Ex-commando toughed out his early poll errors
Patrick Cockburn is an Irish journalist who has been a Middle East correspondent since 1979 for the Financial Times and, presently, The Independent. He was awarded Foreign Commentator of the Year at the 2013 Editorial Intelligence Comment Awards.
Monday 17 May 1999
Only two months ago, many were wondering if the 57-year-old former Israeli chief of staff and leader of the Labour party stood a chance. He showed political inexperience, and Israeli politics are full of minefields. His efforts to woo the Russian, Sephardi and ultra-orthodox voters seemed inept and were unsuccessful.
But at the last moment everything has come together. Mr Barak has shown that he has strong nerves and the capacity to plan ahead.
If elections go to the candidate who makes the least mistakes, then he will beat Mr Netanyahu hands down.
Mr Barak is not a well known character. Born in 1942 in a kibbutz south of Haifa, he spent 35 years in the Israeli army. In the last weeks his television advertising has relentlessly reminded viewers of his deeds of derring-do, such as leading seaborne commandos to kill three PLO leaders in Beirut in 1973. A general at 37, he became the Israeli chief of staff before entering politics in 1995 under the wing of the then Labour prime minister, Yitzhak Rabin.
But his military career has not always attracted good reviews. Soldiers often found him too much of a politician and politicians too much of a soldier. He was damaged by the accusation that he abandoned wounded soldiers during a training accident in 1992.
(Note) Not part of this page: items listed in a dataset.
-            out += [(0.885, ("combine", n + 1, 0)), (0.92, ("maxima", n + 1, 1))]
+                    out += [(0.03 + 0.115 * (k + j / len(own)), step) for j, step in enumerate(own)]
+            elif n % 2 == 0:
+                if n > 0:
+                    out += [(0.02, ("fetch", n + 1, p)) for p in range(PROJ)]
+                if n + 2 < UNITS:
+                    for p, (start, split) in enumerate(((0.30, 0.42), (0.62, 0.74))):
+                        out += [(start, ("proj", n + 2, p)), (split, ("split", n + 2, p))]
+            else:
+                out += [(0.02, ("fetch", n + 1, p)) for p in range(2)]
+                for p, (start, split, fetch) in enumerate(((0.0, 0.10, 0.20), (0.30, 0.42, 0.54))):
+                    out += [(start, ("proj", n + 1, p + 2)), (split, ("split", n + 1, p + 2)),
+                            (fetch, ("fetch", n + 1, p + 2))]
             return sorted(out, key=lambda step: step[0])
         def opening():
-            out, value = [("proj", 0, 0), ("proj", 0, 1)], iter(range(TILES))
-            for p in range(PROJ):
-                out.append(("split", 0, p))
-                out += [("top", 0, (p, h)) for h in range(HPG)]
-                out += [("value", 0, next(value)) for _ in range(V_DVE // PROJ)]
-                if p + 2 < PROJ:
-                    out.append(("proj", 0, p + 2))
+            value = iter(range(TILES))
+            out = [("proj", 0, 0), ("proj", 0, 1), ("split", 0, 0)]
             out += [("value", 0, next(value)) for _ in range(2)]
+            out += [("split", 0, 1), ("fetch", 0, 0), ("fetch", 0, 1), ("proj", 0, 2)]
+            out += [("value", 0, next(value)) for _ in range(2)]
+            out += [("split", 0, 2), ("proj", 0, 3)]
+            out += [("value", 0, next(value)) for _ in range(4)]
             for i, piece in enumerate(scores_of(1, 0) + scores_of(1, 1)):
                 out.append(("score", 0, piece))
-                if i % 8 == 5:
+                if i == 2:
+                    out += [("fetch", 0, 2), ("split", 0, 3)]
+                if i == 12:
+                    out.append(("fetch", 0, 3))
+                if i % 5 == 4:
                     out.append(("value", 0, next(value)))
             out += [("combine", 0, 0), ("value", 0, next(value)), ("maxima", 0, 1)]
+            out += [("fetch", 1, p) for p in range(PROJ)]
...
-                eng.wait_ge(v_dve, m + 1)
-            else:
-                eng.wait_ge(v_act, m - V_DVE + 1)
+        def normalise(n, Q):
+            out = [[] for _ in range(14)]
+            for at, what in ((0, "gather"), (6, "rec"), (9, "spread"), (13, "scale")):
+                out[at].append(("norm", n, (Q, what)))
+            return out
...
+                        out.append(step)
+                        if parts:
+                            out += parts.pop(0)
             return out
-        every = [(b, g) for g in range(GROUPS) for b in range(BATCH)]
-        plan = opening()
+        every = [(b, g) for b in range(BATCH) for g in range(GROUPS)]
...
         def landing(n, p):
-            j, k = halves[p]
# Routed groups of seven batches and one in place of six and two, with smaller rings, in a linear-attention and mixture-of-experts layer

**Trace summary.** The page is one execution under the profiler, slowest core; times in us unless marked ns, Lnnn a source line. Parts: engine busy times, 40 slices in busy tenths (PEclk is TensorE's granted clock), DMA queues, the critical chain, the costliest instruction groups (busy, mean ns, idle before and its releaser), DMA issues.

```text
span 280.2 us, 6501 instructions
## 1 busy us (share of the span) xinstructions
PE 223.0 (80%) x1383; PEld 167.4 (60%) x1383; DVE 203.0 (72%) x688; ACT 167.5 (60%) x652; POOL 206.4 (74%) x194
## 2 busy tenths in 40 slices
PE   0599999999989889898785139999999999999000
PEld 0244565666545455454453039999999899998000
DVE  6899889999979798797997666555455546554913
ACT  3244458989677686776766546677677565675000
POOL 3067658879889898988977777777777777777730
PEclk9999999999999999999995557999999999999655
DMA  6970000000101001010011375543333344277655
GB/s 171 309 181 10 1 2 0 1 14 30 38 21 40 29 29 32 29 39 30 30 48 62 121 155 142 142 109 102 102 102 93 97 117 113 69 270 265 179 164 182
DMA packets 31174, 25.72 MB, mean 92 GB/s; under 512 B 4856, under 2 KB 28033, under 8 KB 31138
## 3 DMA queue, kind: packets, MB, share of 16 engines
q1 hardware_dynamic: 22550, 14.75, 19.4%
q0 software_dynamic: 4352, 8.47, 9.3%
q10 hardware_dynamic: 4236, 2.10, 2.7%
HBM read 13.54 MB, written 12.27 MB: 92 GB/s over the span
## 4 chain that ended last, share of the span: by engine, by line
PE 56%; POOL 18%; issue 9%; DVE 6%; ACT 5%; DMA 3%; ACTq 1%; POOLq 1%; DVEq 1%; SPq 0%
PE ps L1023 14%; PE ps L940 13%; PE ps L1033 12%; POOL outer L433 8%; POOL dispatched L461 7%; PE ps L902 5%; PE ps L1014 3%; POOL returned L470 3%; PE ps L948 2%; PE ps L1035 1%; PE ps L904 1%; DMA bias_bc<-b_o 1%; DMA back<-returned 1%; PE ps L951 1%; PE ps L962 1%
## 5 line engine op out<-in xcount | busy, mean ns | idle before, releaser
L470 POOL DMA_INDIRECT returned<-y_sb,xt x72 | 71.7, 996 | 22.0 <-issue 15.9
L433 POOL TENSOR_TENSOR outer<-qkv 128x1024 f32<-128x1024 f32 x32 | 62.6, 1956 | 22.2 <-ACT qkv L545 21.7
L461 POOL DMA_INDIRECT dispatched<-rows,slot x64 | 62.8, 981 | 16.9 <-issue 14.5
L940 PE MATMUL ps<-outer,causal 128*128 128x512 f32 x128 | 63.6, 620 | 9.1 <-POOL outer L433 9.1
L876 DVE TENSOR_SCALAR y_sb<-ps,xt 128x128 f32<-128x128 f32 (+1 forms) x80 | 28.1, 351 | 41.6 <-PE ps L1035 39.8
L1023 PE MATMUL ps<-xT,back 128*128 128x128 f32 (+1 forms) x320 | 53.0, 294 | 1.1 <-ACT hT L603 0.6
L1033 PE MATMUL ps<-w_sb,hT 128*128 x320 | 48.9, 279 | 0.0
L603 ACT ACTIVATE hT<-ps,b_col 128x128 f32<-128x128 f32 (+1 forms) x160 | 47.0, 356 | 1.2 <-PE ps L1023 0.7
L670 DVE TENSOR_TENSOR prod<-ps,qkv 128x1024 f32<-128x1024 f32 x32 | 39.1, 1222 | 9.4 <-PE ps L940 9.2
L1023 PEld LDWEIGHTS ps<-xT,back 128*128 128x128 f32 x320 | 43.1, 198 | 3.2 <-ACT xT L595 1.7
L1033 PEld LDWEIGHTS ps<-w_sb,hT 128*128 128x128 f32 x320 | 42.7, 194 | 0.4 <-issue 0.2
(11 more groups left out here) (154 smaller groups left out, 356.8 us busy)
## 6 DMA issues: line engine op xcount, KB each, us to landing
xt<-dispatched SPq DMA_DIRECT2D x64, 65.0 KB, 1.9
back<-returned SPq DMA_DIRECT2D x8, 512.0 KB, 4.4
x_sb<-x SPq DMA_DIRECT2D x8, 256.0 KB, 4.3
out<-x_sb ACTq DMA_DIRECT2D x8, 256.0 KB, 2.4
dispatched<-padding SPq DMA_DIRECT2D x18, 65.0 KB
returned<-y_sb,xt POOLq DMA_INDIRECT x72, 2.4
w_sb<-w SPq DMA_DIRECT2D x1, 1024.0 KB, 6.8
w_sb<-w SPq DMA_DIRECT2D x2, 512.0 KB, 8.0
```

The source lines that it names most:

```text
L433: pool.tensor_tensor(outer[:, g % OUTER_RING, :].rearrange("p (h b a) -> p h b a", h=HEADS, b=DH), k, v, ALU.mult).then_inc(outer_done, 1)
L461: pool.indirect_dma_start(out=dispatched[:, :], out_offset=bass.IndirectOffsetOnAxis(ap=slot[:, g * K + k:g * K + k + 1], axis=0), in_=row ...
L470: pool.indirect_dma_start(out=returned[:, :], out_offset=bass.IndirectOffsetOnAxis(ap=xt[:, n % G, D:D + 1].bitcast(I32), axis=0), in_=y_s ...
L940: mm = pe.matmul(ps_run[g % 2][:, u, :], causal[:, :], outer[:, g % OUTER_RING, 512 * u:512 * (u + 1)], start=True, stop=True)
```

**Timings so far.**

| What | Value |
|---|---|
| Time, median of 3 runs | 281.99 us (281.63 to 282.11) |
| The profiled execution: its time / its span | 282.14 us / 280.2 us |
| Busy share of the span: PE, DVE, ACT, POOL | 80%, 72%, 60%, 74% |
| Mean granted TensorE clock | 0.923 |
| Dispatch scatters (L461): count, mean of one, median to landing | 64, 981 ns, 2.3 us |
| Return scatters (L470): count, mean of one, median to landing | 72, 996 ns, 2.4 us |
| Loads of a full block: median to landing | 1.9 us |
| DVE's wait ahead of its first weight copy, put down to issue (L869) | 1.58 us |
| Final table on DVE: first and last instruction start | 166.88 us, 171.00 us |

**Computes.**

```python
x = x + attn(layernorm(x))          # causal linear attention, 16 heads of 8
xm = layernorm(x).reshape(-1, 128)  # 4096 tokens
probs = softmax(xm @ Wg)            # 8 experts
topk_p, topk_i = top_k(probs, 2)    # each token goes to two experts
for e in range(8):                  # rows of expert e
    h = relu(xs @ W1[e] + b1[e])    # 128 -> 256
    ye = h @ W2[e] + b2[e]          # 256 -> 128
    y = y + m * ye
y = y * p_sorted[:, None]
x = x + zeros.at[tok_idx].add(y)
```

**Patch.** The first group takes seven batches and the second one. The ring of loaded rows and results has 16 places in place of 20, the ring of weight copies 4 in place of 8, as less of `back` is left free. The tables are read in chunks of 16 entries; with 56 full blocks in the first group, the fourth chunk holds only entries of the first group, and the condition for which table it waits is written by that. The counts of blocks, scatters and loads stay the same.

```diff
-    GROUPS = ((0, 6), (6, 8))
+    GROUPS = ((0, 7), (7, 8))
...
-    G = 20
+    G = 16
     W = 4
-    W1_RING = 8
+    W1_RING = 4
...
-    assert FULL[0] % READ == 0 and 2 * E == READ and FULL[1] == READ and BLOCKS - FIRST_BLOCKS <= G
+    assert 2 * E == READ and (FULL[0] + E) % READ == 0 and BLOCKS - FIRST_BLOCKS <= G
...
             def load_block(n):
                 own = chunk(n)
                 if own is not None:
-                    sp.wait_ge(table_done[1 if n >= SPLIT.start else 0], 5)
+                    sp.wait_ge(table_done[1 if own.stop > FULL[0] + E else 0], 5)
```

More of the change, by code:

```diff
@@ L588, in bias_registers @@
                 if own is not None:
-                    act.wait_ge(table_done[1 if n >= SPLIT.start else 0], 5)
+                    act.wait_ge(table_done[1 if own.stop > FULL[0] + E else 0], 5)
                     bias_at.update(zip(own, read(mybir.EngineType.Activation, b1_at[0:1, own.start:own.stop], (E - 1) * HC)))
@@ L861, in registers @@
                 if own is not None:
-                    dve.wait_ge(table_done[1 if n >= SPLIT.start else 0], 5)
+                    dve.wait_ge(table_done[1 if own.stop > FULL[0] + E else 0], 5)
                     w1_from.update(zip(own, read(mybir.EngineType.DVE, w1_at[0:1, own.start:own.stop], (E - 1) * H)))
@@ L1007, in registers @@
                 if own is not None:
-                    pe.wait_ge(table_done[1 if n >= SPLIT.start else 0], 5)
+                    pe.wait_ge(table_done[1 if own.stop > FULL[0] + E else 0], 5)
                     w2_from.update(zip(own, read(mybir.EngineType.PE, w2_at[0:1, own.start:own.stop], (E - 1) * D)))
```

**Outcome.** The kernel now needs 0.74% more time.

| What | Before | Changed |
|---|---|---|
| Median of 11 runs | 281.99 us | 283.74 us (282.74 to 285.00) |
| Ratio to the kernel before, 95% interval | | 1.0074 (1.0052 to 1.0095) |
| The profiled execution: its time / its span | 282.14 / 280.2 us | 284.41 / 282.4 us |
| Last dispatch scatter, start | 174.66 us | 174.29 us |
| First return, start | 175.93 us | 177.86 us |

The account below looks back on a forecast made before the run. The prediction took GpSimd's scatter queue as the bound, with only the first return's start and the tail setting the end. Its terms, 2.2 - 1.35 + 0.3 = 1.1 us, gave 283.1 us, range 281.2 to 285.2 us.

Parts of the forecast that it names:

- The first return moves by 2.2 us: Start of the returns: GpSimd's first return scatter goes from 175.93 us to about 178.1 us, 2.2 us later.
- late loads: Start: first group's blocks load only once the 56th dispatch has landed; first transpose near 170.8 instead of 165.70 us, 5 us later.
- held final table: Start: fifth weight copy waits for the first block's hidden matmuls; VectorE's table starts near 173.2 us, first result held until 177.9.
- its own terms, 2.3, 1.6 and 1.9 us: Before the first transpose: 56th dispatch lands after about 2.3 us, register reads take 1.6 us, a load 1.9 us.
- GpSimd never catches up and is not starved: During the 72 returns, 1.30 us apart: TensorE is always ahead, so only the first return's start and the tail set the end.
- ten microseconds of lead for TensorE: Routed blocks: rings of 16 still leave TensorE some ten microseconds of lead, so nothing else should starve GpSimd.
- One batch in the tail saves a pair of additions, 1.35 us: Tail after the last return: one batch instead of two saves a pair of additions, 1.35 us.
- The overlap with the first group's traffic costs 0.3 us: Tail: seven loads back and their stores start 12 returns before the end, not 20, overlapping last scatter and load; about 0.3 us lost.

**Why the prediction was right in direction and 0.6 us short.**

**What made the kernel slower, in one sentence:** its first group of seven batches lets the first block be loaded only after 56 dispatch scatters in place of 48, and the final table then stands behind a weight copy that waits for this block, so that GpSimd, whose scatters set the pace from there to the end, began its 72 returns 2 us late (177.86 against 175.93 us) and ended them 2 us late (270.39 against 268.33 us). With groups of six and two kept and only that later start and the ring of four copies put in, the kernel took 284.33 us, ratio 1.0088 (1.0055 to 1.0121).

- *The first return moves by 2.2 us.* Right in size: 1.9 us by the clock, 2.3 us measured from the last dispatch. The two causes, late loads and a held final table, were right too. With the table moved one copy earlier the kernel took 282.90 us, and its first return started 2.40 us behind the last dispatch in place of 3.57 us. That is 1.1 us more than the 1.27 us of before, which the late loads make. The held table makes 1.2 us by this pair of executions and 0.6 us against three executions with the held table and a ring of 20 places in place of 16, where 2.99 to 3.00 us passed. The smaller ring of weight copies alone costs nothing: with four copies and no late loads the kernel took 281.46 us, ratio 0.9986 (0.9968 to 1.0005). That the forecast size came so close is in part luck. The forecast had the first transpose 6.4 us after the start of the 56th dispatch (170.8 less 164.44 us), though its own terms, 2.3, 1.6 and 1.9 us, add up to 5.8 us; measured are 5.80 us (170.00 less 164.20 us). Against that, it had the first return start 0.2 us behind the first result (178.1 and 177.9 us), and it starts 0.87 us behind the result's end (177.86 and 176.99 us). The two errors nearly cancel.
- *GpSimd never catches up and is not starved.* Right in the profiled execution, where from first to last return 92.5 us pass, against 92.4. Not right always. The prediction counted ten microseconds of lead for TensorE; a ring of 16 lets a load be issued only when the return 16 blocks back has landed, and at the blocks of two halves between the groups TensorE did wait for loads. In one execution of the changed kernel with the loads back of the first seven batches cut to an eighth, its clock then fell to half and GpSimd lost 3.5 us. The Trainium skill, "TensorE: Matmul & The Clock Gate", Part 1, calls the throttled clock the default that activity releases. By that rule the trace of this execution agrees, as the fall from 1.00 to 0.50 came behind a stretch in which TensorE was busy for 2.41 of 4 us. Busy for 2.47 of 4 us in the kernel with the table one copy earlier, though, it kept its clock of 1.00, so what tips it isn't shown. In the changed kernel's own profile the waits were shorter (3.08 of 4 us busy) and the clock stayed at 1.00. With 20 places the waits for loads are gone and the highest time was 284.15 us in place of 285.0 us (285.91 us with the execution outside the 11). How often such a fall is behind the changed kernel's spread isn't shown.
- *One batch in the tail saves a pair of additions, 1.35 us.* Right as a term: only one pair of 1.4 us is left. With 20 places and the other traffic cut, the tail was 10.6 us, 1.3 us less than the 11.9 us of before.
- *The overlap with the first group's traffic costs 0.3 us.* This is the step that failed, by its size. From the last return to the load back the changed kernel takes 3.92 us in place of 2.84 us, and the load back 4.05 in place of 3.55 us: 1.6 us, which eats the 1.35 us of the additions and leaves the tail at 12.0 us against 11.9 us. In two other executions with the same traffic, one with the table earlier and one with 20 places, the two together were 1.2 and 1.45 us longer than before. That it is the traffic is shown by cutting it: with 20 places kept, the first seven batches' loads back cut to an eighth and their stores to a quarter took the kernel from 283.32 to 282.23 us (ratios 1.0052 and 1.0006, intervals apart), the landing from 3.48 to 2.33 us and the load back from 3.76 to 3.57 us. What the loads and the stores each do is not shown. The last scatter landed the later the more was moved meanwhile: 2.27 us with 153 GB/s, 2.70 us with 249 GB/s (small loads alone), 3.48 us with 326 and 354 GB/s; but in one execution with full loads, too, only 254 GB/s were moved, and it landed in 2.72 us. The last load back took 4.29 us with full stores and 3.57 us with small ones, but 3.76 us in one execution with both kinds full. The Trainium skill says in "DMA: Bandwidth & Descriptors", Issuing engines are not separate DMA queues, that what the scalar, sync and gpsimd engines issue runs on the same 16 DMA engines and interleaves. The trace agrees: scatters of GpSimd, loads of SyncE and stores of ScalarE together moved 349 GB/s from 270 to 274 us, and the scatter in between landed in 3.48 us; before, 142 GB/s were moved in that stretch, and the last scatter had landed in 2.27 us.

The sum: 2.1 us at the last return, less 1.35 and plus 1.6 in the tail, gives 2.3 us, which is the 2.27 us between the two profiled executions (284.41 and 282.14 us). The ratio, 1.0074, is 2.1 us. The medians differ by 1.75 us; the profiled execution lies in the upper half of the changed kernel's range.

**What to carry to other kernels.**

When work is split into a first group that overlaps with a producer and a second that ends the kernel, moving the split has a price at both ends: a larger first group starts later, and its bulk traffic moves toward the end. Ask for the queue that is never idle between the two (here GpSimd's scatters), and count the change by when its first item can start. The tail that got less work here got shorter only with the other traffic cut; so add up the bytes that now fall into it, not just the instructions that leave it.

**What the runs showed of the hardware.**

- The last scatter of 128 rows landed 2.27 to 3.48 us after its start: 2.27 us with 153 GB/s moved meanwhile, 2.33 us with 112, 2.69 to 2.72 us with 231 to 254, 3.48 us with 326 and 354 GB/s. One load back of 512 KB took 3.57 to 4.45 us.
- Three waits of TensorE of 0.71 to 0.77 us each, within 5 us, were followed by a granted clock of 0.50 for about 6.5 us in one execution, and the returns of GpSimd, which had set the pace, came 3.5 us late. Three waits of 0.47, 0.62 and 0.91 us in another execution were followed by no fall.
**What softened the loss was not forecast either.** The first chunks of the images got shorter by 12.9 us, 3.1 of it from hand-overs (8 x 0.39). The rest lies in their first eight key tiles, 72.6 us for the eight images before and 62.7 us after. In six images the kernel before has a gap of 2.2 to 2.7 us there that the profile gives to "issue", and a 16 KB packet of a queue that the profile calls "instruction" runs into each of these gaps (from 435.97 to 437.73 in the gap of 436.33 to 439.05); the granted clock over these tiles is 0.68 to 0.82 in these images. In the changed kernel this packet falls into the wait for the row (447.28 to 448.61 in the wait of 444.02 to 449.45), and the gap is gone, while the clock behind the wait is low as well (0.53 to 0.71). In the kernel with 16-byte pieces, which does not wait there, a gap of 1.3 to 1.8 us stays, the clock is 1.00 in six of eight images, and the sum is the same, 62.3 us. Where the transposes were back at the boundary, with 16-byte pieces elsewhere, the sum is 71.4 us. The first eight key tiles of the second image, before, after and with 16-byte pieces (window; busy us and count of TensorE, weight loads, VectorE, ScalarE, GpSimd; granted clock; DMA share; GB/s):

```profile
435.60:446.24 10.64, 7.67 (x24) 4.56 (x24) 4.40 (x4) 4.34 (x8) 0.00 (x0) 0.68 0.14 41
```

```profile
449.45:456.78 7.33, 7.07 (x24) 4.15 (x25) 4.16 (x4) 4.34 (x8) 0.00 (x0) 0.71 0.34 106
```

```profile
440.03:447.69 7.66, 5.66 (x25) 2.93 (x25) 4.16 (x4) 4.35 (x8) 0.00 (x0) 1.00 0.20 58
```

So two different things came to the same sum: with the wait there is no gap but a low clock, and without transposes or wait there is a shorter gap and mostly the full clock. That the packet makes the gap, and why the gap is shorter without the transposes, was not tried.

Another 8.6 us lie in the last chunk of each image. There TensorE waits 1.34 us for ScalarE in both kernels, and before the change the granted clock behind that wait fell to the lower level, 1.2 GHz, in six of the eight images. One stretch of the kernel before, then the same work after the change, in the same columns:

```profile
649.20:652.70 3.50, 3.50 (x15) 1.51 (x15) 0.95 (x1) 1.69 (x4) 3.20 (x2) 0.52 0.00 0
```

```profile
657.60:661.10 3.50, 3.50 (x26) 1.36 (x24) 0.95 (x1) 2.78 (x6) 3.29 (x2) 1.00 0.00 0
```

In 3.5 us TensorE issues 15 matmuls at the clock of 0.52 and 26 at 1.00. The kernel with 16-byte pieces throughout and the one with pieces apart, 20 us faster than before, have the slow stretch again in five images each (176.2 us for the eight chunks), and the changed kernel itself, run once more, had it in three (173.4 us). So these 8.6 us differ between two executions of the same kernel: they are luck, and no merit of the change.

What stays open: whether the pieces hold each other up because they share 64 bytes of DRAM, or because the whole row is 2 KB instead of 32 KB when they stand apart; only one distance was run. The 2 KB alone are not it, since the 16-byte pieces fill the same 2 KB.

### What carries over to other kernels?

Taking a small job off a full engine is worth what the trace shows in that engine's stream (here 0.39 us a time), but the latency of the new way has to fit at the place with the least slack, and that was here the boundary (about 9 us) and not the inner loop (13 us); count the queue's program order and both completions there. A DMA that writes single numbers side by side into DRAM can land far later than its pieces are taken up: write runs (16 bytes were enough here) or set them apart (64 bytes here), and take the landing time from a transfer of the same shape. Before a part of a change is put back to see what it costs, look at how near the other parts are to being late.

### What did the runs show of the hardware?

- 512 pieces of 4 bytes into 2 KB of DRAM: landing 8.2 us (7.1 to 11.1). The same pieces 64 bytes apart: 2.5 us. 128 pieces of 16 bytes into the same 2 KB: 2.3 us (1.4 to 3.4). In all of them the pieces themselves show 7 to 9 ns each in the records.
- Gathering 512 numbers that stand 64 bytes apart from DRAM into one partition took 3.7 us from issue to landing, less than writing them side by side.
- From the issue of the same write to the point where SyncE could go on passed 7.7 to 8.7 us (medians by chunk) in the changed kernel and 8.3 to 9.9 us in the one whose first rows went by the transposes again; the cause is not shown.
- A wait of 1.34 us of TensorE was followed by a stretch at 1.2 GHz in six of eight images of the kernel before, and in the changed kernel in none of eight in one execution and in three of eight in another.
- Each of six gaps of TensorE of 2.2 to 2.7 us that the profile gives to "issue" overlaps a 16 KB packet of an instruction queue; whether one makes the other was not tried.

He is a shy man. He played the piano from an early age, has an interest in clocks and is well read. He avoided Israeli staff college to get a degree at Stanford University in California. He has a pinched half-smile which seems to say that he knows what a person is going to say before they say it.
As a soldier and politician Mr Barak has always been intensely competitive. In 1995 he was being groomed by Mr Rabin for ultimate leadership of the Labour party.
It seemed a long term prospect, but within a few months the prime minister was assassinated. Mr Barak became Foreign Minister.
The following year the new prime minister, Shimon Peres, lost a close- run election. Mr Barak took over the party leadership in 1997.
The omens were not good: Mr Netanyahu seemed to shrug off repeated scandals. But Mr Barak has eliminated his own weaknesses, looking to Israeli voters like an increasingly convincing alternative to their current prime minister.